= Fredo Durand =

American computer scientist

Fredo Durand is a computer scientist at the Massachusetts Institute of Technology’s Computer Science and Artificial Intelligence Laboratory (CSAIL), where he helps lead CSAIL's Computer Graphics Group.

He works on both computer graphics and vision, spanning topics such as computational photography, differentiable rendering, compilers for high-performance imaging, and video magnification.

Several of his projects focus on trying to reveal visual signals that are otherwise imperceptible to the human eye. With MIT colleagues he developed a “motion microphone” device that can take silent video of an object and magnify the visual vibrations from the video to recreate the sounds present in the room. He also helped develop a system that can look at short video clips of people sitting still and visually magnify their movement and skin-color changes such that he could measure people's heart-rates, enabling new applications for remote health monitoring.

Another project uses video of shadows on the floor to be able to detect things hidden around the corner. His team's “Interactive Dynamic Video” system lets them test how an object would respond to different kinds of touch based only on a short video clip of it.

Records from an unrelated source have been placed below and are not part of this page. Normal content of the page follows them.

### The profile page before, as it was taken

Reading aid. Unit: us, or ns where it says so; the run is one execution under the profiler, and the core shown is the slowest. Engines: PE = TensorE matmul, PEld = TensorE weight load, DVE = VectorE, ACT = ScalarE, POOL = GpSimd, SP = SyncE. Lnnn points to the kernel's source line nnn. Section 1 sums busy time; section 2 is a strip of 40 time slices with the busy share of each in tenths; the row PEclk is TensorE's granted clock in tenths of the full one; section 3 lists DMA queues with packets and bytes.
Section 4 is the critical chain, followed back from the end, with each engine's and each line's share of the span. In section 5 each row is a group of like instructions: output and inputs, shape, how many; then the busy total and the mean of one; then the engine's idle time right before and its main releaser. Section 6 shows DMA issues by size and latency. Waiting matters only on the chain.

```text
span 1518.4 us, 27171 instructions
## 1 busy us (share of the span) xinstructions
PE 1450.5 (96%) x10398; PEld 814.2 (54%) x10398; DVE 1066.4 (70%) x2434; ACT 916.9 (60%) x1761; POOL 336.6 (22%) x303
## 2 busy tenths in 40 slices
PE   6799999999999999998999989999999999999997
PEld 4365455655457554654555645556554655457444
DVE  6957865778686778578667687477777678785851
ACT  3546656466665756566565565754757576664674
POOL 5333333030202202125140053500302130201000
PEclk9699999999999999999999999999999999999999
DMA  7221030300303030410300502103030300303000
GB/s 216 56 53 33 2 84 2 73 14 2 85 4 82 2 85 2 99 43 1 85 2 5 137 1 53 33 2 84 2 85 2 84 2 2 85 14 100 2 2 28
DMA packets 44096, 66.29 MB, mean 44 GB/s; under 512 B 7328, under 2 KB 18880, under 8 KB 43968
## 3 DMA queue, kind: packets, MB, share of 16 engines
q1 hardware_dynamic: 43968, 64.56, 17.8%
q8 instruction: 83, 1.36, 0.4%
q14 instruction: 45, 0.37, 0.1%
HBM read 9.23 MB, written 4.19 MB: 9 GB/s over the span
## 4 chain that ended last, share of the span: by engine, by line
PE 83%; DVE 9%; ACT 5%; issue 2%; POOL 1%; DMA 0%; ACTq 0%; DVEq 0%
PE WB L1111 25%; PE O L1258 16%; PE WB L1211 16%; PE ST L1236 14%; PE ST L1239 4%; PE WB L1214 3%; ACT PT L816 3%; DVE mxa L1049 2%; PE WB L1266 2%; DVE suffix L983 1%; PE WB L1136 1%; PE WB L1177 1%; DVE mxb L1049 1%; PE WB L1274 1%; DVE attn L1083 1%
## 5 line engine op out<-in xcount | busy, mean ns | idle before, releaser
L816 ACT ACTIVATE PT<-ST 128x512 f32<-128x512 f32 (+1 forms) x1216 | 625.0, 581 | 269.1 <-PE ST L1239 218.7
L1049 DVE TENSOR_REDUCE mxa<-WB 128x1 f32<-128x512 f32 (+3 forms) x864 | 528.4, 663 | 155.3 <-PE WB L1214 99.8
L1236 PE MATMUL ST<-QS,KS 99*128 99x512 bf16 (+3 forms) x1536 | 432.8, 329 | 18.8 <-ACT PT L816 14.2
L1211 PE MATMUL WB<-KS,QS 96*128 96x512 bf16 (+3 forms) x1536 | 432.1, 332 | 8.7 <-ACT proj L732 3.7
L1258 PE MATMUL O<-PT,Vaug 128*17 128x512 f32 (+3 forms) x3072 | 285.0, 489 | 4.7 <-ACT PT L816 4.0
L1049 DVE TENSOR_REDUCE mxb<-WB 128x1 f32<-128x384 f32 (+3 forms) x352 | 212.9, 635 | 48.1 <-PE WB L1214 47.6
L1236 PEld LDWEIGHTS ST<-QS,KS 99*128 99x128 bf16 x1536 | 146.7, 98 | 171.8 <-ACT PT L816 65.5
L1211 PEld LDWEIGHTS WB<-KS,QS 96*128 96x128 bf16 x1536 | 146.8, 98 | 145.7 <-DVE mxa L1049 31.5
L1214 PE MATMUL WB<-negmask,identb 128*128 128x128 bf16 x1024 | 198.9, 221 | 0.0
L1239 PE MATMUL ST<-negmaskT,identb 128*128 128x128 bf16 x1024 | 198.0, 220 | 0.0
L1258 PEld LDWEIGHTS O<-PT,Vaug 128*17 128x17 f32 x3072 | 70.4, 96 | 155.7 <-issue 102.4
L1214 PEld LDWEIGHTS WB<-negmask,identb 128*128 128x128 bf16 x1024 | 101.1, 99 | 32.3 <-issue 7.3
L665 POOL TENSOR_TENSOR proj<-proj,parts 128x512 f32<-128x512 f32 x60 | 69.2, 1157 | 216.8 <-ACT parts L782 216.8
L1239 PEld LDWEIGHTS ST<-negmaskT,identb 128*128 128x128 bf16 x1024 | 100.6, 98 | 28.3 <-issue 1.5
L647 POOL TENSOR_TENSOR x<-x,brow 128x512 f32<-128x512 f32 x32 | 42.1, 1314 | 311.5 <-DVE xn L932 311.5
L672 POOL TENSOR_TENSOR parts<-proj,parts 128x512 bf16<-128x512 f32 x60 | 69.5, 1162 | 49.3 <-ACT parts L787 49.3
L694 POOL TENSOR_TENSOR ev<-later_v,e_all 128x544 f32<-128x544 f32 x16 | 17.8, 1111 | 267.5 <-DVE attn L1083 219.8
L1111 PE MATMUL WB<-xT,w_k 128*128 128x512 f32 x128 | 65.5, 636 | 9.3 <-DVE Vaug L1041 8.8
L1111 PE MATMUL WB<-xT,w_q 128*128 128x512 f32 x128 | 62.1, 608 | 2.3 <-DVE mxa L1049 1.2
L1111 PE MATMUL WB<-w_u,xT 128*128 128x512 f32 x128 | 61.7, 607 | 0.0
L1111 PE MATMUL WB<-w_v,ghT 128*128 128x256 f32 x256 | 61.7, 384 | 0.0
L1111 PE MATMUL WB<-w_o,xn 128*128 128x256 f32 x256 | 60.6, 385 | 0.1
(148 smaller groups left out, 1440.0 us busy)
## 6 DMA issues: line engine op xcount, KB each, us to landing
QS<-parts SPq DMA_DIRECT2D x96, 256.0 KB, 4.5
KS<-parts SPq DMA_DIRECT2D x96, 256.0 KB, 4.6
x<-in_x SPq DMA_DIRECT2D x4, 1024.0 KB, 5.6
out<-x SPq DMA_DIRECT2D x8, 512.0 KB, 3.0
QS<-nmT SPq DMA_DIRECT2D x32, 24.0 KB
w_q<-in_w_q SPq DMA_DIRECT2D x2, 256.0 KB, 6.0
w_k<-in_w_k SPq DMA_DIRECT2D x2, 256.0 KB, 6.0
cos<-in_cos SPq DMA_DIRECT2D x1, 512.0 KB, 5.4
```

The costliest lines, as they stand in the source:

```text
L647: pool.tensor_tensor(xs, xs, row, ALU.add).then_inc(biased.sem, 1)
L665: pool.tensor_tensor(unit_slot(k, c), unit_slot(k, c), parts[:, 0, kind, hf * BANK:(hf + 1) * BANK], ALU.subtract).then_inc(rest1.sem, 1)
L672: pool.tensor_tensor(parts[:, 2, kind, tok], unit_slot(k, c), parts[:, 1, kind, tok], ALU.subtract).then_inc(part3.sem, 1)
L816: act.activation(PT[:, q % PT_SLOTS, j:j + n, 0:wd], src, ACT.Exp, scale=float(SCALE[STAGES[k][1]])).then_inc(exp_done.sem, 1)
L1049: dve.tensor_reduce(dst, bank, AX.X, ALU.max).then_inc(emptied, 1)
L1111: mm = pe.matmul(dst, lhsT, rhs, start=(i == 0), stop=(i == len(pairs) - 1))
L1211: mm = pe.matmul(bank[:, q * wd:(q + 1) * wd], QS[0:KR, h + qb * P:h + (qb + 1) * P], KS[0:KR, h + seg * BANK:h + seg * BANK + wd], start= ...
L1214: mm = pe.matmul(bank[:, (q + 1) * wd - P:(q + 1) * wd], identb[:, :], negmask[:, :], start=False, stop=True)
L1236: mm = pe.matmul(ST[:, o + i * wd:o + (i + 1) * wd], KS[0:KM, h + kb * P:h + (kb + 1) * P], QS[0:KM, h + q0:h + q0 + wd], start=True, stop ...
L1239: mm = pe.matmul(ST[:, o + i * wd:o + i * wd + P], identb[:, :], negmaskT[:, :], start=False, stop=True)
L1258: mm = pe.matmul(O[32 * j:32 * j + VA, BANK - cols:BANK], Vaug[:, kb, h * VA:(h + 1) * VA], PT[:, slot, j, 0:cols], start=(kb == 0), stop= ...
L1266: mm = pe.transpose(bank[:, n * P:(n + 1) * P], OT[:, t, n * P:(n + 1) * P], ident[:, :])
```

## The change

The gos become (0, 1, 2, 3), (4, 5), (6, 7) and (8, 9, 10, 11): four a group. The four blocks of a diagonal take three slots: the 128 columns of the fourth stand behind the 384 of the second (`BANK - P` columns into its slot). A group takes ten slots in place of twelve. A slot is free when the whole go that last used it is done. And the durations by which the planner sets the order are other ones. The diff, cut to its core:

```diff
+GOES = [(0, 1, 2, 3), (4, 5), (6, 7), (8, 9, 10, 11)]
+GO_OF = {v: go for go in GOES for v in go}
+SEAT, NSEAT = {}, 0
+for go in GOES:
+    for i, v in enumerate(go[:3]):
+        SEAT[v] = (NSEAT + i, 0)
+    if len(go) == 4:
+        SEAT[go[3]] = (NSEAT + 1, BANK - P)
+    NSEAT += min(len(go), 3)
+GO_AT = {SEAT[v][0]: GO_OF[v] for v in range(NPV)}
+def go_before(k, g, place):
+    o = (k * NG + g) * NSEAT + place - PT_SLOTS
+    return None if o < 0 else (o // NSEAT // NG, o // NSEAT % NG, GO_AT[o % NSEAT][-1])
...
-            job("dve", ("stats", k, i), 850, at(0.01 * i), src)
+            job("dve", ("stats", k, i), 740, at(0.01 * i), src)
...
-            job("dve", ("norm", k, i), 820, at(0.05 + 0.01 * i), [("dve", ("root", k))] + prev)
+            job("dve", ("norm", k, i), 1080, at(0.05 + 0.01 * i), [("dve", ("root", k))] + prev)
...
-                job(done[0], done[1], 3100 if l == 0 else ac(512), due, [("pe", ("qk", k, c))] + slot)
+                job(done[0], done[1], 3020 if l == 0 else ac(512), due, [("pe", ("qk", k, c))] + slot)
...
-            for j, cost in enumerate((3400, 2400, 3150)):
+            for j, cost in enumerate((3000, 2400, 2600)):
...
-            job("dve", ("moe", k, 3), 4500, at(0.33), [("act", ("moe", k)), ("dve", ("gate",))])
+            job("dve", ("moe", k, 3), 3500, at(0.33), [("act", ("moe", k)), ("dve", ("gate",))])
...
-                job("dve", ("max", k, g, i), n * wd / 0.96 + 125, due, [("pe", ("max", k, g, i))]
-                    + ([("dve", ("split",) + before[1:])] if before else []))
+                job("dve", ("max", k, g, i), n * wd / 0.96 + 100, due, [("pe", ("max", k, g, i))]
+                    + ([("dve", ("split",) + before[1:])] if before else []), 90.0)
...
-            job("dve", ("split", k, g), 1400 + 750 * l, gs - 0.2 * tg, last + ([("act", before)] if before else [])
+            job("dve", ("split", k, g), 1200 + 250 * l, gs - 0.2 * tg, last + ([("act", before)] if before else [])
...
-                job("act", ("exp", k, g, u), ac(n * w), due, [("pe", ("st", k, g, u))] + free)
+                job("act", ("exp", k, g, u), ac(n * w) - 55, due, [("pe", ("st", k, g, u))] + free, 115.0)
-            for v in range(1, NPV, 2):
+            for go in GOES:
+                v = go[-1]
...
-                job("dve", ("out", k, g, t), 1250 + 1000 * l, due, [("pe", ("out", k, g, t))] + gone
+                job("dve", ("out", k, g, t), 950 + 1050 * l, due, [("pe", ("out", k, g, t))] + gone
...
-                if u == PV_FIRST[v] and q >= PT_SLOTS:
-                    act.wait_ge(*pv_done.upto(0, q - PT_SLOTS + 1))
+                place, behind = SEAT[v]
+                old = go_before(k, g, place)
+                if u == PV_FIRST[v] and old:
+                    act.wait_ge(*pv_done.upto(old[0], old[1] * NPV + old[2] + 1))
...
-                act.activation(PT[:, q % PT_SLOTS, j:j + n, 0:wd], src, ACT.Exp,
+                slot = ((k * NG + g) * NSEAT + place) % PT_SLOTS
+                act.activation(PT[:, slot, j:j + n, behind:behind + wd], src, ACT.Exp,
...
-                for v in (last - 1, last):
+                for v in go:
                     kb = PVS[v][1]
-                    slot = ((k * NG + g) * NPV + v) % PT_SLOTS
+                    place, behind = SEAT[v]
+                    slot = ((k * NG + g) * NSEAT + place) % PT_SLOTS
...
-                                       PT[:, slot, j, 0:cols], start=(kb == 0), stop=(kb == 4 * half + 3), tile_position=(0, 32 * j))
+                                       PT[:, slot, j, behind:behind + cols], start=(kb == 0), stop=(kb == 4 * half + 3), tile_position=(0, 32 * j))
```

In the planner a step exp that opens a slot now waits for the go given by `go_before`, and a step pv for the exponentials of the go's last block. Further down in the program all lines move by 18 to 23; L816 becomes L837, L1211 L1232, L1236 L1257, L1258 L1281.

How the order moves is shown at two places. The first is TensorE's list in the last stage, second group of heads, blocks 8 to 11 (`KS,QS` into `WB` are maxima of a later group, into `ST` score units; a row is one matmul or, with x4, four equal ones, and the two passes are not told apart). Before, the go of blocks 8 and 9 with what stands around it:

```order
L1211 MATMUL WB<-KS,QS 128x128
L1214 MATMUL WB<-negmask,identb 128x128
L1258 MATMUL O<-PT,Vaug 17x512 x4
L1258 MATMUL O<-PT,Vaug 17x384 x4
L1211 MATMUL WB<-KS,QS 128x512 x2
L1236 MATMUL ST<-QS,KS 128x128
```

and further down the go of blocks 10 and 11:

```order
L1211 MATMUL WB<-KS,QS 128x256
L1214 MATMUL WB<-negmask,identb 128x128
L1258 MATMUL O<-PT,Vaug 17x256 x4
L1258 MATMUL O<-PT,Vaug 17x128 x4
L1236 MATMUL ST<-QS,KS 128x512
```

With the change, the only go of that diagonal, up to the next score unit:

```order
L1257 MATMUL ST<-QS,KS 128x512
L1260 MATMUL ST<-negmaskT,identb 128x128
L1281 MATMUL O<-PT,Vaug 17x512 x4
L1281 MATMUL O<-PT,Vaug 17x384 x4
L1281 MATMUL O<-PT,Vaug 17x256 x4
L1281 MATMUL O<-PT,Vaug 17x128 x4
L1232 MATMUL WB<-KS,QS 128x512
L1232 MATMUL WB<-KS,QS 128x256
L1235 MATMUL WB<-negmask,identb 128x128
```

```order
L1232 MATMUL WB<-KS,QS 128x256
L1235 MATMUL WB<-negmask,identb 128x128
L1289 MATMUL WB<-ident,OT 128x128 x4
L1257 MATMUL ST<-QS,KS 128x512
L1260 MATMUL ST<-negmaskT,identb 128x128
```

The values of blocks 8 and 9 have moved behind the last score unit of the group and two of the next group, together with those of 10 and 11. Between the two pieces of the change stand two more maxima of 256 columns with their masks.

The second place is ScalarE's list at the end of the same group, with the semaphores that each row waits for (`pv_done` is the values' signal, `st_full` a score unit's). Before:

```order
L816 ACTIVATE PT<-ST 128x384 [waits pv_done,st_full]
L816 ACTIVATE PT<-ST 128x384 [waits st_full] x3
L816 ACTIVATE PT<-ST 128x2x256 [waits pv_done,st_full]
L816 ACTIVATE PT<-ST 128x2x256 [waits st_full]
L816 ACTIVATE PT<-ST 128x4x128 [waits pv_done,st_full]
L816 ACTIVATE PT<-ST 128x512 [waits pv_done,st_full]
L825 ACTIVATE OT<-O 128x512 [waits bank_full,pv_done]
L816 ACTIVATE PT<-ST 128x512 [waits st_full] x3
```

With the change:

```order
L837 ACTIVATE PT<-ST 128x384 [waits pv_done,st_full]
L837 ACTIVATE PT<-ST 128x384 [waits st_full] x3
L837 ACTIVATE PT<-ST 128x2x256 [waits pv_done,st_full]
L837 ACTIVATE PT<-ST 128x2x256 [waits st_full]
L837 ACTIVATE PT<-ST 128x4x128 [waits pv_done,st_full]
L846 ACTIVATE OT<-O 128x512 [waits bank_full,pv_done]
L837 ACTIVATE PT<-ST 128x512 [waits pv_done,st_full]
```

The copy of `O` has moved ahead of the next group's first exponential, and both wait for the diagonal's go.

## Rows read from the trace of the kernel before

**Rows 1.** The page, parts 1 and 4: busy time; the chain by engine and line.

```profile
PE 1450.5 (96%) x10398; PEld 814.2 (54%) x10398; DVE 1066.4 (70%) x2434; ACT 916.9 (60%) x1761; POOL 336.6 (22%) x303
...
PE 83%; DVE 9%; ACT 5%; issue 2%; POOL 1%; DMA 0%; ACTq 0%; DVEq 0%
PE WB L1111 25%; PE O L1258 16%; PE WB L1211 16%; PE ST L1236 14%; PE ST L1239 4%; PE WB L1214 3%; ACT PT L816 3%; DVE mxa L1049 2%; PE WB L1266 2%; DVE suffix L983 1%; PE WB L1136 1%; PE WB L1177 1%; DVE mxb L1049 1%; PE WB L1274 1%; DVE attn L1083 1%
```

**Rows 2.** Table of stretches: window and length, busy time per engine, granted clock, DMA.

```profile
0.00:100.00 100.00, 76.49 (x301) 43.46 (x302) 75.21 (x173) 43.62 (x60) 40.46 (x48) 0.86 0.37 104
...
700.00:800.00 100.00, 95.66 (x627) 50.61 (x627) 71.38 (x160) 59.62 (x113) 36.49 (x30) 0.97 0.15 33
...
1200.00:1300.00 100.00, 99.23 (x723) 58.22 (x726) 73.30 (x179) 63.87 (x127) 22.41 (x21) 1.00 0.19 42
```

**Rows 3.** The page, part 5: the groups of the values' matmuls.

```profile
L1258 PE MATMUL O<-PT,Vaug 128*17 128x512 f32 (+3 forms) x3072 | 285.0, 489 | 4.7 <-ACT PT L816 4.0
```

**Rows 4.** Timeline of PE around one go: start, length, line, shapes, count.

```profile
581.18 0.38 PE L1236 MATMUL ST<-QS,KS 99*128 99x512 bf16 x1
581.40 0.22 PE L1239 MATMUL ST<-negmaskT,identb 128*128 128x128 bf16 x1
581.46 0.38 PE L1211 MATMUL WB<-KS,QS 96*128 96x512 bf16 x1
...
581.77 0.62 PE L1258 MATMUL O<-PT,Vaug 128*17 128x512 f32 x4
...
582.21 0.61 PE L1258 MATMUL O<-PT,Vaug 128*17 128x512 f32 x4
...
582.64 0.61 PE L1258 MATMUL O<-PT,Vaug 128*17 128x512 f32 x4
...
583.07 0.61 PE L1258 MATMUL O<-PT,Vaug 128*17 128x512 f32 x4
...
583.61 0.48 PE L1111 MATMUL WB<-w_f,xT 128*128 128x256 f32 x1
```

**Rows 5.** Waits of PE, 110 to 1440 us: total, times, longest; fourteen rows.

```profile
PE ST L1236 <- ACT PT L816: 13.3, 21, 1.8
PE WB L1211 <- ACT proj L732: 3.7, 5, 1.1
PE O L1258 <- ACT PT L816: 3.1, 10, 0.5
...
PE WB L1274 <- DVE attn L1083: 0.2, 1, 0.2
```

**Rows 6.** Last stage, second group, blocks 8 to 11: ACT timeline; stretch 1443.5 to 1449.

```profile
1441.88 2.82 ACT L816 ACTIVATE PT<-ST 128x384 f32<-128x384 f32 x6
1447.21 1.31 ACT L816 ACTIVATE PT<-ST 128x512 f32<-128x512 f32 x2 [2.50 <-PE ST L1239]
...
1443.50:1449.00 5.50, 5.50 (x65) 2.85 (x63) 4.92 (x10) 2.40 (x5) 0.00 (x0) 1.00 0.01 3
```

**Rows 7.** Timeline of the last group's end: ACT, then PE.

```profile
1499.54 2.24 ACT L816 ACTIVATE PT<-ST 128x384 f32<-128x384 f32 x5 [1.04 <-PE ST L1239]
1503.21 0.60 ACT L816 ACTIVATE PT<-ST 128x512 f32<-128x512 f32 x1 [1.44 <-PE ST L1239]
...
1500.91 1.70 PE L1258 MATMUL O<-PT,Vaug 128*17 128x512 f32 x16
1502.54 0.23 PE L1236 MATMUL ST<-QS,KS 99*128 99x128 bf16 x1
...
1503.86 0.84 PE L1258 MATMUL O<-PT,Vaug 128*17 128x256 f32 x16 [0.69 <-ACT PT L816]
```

He has also created several tools for computer graphics. With Saman Amarasinghe and Jonathan Ragan-Kelley he invented a domain-specific language (DSL) called Halide for image processing. Their research showed that Halide offers speed and performance gains over hand-engineered code, and uses code that is also easier to read. Halide has received interest from both academic and industry partners, who have incorporated it into products such as the Google Pixel's cameras, Adobe's Photoshop filters and YouTube's video-uploading system.

Durand received his PhD in 1999 from Grenoble Institute of Technology in France, supervised by Claude Puech and George Drettakis.

He co-organized the first Symposium on Computational Photography and Video in 2005, and the first International Conference on Computational Photography in 2009.

Durand received an inaugural Eurographics Young Researcher Award in 2004, an NSF CAREER award in 2005, an inaugural Microsoft Research New Faculty Fellowship in 2005, a Sloan fellowship in 2006, a Spira award for distinguished teaching in 2007, and the ACM SIGGRAPH Computer Graphics Achievement Award in 2016.